BCDA raps DAR officers for titling Bataan land
CLARK FREEPORT, Pampanga, Philippines – The Bases Conversion and Development Authority (BCDA) yesterday accused some “officers” of the Department of Agrarian Reform (DAR) of illegally placing under the agrarian reform program at least 192 hectares of BCDA land in Morong, Bataan and issuing titles over them to “questionable farmer-beneficiaries.”
BCDA chairman Felicito Payumo, who hails from Bataan, said he has asked the DAR’s provincial agrarian reform adjudicator’s office based in Dinalupihan town to annul the agrarian reform coverage in the area.
“I also asked DAR to immediately cancel the Certificates of Land Ownership Award (CLOAs) issued in 2008 covering the area,” he said.
BCDA president and chief executive officer Arnel Casanova reported to the provincial agrarian reform adjudicator’s office the “irregular, erroneous, illegal, and anomalous” titling of the BCDA-owned land.
In a letter, Casanova named the 67 purported farmer-beneficiaries. He also furnished copies of his letter to the Bataan provincial agrarian reform officer and the register of deeds.
Payumo said the farmer-beneficiaries listed in DAR documents were alleged to be Morong residents, adding though he was not familiar with any of them.
He said an initial inquiry indicated that a “big-time land-grabbing syndicate” was involved in the scheme.
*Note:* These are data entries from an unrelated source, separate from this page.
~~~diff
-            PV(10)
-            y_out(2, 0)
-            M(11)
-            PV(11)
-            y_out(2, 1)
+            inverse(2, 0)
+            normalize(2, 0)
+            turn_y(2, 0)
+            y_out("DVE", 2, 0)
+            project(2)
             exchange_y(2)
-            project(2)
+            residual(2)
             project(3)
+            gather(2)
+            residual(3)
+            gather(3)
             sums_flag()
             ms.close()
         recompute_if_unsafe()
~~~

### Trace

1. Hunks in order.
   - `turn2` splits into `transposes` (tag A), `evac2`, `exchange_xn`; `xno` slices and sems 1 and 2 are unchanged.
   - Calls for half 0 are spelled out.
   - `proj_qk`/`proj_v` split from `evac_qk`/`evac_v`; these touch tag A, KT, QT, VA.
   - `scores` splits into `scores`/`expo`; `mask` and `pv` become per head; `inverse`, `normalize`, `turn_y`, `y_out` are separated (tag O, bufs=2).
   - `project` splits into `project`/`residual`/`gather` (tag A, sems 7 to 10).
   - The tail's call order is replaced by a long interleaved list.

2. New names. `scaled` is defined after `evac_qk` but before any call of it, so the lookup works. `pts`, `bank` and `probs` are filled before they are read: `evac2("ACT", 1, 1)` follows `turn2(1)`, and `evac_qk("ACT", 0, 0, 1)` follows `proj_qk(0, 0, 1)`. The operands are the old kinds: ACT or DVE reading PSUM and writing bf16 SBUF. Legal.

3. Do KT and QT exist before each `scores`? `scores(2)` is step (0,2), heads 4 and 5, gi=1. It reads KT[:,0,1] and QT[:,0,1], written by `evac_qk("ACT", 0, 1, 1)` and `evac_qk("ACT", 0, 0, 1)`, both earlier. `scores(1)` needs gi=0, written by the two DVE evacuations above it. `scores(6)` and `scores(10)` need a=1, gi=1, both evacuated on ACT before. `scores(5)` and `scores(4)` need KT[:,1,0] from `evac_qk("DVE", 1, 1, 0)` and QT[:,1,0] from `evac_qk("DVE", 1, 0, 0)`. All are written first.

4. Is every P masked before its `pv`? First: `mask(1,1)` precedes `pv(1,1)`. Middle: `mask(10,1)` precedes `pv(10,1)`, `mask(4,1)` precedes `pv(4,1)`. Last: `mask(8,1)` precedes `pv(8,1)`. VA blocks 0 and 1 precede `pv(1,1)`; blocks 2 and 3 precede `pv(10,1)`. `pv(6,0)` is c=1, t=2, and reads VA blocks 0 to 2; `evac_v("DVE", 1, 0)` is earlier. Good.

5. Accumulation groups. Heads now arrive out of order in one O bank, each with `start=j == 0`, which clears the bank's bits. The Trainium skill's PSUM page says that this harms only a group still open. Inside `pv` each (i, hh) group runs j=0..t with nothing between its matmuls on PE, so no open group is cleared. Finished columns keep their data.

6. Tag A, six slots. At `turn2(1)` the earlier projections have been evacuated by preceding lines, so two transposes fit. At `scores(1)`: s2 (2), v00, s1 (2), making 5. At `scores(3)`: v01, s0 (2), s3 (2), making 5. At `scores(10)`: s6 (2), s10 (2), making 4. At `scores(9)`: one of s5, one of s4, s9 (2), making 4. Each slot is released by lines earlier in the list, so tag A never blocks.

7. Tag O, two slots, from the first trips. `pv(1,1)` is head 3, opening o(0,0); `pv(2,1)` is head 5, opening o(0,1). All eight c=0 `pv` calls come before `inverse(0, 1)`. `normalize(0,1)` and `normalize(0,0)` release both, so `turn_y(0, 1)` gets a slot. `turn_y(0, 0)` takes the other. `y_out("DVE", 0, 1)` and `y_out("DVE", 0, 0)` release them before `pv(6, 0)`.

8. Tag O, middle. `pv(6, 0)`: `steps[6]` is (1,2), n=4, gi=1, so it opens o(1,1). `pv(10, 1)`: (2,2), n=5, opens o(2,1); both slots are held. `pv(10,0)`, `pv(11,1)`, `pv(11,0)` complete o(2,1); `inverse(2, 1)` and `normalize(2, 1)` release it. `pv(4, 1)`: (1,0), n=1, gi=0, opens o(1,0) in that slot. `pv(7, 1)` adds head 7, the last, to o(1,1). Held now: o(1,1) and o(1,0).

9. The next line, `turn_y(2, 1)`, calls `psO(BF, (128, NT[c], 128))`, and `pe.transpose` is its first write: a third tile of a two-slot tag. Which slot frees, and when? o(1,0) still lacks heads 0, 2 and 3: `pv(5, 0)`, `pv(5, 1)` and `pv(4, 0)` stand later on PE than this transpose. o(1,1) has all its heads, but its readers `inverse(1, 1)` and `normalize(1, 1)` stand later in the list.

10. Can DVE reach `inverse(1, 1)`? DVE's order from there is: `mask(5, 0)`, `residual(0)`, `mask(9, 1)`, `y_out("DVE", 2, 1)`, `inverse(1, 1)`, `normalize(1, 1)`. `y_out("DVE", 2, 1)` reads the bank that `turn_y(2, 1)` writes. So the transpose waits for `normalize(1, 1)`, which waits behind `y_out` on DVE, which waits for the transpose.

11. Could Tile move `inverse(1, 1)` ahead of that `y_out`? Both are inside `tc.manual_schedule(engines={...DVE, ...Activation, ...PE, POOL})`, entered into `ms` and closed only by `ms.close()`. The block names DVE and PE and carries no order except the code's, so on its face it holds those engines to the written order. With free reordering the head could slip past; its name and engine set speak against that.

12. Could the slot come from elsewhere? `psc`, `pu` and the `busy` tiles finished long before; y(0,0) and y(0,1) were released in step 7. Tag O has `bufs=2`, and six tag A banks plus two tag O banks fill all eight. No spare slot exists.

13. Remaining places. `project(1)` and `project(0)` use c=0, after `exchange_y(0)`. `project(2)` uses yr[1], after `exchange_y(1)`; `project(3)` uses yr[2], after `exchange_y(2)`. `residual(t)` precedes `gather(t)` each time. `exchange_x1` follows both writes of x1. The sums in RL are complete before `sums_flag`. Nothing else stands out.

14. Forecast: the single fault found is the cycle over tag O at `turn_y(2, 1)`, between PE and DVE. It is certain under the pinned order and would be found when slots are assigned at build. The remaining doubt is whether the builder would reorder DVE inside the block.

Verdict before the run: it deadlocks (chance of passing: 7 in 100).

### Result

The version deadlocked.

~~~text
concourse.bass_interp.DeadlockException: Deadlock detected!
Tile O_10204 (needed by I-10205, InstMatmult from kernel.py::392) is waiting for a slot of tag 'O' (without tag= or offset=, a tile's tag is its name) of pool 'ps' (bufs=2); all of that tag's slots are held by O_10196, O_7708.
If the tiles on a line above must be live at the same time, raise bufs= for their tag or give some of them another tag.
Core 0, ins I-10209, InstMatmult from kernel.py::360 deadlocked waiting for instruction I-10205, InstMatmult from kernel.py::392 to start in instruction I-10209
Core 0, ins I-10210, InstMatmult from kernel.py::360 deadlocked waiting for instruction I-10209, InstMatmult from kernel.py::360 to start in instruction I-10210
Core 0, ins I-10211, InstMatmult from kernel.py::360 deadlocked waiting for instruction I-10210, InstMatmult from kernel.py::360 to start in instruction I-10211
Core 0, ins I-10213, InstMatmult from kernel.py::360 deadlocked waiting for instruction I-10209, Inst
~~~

Payumo said the questioned BCDA land, located in Barangays Sabang and Binaritan in Morong town, used to be the site of the defunct Philippine Refugee Processing Center complex and now serves as the site of the Bataan Technology Park, a technology and eco-tourism park run by the Bataan Technology Park Inc., a BCDA subsidiary.
The BCDA land consists of six huge lots. Payumo recalled that in March 1997, then President Fidel Ramos issued Proclamation No. 984 creating the Morong Special Economic Zone and transferring the tracts of land to the BCDA.
In May 2004, then President Gloria Macapagal-Arroyo issued Special Patent No. 3642 granting and conveying the same landholding to the BCDA.
Casanova said this meant that the land in dispute was “beyond and outside the authority of the Department of Environment and Natural Resources, much more of the (DAR), to dispose of.”
Casanova recalled that the DAR, then under Secretary Nasser Pangandaman, saw the property differently.
“As shown in the fraudulent CLOAs we have just uncovered, the DAR had declared the land as agricultural land,” he said.